In 2018 the Quartet released its debut album, Into the Light, featuring works by Anton Webern, Benjamin Britten, and Leon Kirchner on the Centaur label. The San Francisco Chronicle praised the album, saying, "Just five years after forming, the Bay Area’s Telegraph Quartet has established itself as an ensemble of serious depth and versatility, and the group’s terrific debut recording only serves to reinforce that judgment." AllMusic acclaimed, “An impressive beginning for an adventurous group, this 2018 release puts the Telegraph Quartet on the map.”

Beyond the concert stage, the Telegraph Quartet seeks to spread its music through education and audience engagement. In the fall of 2017, the Quartet traveled to communities and schools in Maine with Yellow Barn’s Music Haul, a mobile performance stage that brings music outside of the concert hall to communities across the U.S. The Quartet has given master classes at the San Francisco Conservatory of Music Collegiate and Pre-College Divisions, through the Morrison Artist Series at San Francisco State University, and abroad at the Taipei National University of the Arts and in San Miguel de Allende, Mexico. Telegraph has also served as artists-in-residence at the Interlochen Adult Chamber Music Camp, SoCal Chamber Music Workshop, and Crowden Music Center Chamber Music Workshop. In November 2020, the Telegraph Quartet launched ChamberFEAST!, a chamber music workshop in Taiwan. ChamberFEAST! featured two concerts by the Telegraph at Eslite Concert Hall, a week-long chamber music intensive with students from Taiwanese schools and the San Francisco Conservatory of Music, and masterclasses and coachings at high schools and universities across Taiwan.
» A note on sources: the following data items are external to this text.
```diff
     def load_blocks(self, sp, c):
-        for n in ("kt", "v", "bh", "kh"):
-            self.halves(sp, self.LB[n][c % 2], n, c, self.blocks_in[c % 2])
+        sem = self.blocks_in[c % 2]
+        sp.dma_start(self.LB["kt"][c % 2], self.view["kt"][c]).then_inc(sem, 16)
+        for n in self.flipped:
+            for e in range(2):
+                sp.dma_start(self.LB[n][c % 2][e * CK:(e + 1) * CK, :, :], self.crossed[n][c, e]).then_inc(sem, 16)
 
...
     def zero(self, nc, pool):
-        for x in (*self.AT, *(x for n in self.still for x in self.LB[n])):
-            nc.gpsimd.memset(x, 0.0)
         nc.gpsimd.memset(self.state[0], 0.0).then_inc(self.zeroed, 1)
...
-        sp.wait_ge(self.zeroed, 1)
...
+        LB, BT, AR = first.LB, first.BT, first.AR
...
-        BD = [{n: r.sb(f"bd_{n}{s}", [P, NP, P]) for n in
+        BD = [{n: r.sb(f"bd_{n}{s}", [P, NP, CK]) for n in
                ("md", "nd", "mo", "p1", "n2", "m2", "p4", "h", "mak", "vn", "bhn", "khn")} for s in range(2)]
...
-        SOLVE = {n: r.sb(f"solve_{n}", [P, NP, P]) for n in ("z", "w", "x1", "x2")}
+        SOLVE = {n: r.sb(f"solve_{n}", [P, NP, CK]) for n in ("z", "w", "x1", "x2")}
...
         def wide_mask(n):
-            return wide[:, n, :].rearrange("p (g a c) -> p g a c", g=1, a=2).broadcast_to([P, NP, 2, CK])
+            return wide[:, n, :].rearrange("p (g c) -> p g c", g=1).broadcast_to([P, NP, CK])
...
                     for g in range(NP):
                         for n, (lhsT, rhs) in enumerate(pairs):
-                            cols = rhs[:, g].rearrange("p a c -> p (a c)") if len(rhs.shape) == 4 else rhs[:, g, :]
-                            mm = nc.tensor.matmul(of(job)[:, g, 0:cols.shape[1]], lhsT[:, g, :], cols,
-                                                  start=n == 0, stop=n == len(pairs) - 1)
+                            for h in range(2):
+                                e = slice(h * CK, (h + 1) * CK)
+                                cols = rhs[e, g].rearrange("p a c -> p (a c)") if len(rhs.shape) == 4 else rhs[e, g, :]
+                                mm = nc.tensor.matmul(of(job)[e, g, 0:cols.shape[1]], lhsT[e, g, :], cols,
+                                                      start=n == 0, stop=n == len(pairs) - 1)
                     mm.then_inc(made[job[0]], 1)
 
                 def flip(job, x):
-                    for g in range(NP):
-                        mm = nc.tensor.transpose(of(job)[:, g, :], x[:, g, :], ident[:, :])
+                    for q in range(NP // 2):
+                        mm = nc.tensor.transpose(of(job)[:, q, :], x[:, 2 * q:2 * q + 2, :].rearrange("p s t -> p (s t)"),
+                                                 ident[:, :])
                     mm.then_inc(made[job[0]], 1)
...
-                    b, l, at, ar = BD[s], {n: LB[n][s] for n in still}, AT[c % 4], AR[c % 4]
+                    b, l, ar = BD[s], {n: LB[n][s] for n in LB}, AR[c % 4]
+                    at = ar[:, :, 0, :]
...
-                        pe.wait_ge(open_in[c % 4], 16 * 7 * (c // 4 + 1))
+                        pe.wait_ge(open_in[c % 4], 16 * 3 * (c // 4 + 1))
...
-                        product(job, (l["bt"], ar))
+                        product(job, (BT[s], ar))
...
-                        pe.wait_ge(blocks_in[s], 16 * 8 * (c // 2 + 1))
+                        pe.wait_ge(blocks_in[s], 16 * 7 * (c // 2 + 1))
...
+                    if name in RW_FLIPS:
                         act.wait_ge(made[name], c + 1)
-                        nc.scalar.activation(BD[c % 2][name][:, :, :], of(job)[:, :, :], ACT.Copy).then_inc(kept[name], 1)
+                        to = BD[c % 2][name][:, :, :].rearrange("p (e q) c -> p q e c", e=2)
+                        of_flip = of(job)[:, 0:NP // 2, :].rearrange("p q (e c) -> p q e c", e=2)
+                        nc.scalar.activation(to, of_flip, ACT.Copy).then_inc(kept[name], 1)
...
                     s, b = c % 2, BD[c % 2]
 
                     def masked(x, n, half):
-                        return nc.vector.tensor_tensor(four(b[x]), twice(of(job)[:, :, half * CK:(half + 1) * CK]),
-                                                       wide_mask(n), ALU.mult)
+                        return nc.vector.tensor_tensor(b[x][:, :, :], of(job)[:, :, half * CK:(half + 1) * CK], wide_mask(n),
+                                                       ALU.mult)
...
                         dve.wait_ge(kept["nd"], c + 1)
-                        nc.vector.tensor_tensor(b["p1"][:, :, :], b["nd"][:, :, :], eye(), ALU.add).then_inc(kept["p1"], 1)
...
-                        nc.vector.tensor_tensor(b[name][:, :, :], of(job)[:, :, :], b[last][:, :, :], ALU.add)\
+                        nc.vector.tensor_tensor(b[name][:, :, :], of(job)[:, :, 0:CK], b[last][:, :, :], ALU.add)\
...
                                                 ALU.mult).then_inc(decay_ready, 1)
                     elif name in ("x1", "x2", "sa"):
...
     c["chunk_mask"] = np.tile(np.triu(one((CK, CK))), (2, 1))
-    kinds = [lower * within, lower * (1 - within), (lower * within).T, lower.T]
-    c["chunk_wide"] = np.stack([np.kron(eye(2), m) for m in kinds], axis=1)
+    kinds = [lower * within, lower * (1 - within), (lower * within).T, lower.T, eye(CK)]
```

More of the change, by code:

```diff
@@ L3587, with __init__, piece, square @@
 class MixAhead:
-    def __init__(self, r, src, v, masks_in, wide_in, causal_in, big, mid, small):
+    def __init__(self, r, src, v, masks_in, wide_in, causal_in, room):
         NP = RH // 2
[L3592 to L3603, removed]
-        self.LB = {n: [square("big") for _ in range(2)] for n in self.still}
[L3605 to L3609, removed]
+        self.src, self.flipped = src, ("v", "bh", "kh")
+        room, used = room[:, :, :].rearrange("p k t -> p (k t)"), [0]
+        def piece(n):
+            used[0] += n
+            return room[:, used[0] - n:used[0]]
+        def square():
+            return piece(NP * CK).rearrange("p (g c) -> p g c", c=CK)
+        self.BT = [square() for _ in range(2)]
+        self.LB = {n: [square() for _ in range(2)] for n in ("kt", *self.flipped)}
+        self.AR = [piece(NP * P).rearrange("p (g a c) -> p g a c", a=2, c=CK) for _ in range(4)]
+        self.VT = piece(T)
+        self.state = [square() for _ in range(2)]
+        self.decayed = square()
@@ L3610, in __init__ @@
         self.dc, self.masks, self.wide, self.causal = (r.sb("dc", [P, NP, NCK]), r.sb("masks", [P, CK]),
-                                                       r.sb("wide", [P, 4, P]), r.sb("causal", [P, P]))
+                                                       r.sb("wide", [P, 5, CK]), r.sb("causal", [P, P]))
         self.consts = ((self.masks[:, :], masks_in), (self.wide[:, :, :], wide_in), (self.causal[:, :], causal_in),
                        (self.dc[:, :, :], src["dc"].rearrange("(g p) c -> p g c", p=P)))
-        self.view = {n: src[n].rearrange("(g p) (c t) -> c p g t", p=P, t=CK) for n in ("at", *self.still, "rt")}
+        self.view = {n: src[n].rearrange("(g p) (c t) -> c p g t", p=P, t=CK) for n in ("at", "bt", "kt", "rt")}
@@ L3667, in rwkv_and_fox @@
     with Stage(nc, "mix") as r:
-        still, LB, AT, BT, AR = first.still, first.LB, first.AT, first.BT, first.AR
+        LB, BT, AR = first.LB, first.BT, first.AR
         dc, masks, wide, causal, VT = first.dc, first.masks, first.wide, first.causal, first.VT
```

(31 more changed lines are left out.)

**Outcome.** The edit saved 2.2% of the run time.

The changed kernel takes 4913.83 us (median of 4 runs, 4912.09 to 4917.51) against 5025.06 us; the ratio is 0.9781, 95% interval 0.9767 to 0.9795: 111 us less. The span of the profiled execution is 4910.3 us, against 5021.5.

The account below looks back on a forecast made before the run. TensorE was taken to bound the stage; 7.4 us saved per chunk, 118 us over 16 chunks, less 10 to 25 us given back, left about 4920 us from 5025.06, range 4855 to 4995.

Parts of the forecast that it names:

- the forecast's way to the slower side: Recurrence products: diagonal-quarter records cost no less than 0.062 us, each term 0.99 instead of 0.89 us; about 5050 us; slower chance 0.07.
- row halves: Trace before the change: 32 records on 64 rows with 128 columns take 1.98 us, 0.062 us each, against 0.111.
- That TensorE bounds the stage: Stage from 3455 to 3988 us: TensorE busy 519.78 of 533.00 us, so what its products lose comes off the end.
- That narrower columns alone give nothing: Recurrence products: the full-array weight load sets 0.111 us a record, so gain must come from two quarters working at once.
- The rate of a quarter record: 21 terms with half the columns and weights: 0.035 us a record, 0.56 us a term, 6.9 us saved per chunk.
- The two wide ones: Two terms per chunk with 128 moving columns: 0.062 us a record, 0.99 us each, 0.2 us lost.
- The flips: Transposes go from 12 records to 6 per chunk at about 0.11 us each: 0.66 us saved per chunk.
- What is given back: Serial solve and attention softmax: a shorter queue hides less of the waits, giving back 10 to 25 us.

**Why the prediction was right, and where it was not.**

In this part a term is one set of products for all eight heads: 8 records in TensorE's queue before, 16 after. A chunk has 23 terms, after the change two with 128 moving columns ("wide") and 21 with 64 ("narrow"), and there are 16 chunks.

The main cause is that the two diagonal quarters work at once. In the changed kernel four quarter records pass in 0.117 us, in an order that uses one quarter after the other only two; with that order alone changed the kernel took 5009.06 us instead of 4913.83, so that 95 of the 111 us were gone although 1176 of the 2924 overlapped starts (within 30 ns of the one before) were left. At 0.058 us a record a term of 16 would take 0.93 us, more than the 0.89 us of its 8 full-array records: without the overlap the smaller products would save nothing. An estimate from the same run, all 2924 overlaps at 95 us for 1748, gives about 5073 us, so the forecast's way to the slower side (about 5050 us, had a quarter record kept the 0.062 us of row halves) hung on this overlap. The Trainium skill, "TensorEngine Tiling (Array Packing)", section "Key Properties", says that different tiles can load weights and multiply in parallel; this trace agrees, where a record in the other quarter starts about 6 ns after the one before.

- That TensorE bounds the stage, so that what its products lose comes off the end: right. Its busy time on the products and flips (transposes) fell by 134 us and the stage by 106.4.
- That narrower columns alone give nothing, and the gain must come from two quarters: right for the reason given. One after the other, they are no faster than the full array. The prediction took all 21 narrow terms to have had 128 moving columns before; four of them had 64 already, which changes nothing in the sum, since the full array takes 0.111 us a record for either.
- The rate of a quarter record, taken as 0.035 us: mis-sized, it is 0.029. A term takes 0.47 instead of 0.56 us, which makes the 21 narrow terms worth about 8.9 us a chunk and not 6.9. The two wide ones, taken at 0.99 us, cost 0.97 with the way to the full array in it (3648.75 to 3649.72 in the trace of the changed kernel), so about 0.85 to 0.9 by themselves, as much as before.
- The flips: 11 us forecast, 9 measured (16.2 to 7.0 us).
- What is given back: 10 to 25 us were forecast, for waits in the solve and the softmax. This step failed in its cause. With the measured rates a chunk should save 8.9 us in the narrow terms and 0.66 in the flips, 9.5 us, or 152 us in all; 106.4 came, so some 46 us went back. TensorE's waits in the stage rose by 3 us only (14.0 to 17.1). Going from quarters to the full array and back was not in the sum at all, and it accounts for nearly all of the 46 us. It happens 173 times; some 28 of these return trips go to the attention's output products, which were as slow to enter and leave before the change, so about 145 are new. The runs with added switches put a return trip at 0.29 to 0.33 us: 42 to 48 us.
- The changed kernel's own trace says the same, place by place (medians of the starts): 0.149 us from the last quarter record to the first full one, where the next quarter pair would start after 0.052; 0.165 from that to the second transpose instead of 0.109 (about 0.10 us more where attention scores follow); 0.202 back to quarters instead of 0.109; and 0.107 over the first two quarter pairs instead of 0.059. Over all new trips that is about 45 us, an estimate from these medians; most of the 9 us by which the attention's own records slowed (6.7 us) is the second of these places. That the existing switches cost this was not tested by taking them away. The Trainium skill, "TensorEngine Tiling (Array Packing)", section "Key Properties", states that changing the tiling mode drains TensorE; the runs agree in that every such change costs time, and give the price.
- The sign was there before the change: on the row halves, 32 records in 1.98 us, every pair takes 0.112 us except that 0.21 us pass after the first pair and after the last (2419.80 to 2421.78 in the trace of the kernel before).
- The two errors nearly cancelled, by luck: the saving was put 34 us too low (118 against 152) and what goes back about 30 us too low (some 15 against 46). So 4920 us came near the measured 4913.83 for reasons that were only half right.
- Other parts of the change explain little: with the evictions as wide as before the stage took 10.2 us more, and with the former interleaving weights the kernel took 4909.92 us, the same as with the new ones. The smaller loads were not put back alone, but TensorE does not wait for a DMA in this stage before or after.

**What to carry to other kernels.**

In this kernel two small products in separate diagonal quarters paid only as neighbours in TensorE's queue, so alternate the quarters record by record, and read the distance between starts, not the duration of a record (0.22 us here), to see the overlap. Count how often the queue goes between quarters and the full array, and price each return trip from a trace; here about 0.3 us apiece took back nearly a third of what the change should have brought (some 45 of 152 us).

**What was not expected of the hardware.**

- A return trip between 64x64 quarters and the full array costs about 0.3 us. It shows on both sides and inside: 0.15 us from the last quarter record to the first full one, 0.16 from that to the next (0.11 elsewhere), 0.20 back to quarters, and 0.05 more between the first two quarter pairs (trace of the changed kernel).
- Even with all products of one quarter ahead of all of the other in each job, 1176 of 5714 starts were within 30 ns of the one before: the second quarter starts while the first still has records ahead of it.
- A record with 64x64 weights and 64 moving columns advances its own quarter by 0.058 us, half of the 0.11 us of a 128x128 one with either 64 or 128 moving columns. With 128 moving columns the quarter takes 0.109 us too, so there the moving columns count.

The Telegraph Quartet adapted to the challenging times presented by the COVID-19 pandemic and performed virtual concerts presented by the San Francisco Conservatory of Music, Crowden Chamber Music Workshop, Noe Music, Noontime Concerts, Music in Corrales, and Intermusic SF. For Earth Day 2020 (the 50th anniversary of Earth Day), the National Academy of Science in collaboration with the ClimateMusic Project hosted a virtual performance by the Telegraph Quartet of Richard Festinger’s Icarus in Flight. Amid the ongoing COVD-19 pandemic, Telegraph launched an online video project called TeleLab, in which the ensemble collectively breaks down the components of a movement from various works for quartet. TeleLab draws the listener deeper into how those components fit together and evolve over the course of the piece while giving the audience the time and space to deepen their experience of music.

While the Telegraph Quartet is indebted to numerous mentors and teachers, the group’s primary musical guidance and support has come from Mark Sokol, Bonnie Hampton, and Ian Swensen at the San Francisco Conservatory of Music. The Telegraph Quartet is based in the San Francisco Bay Area.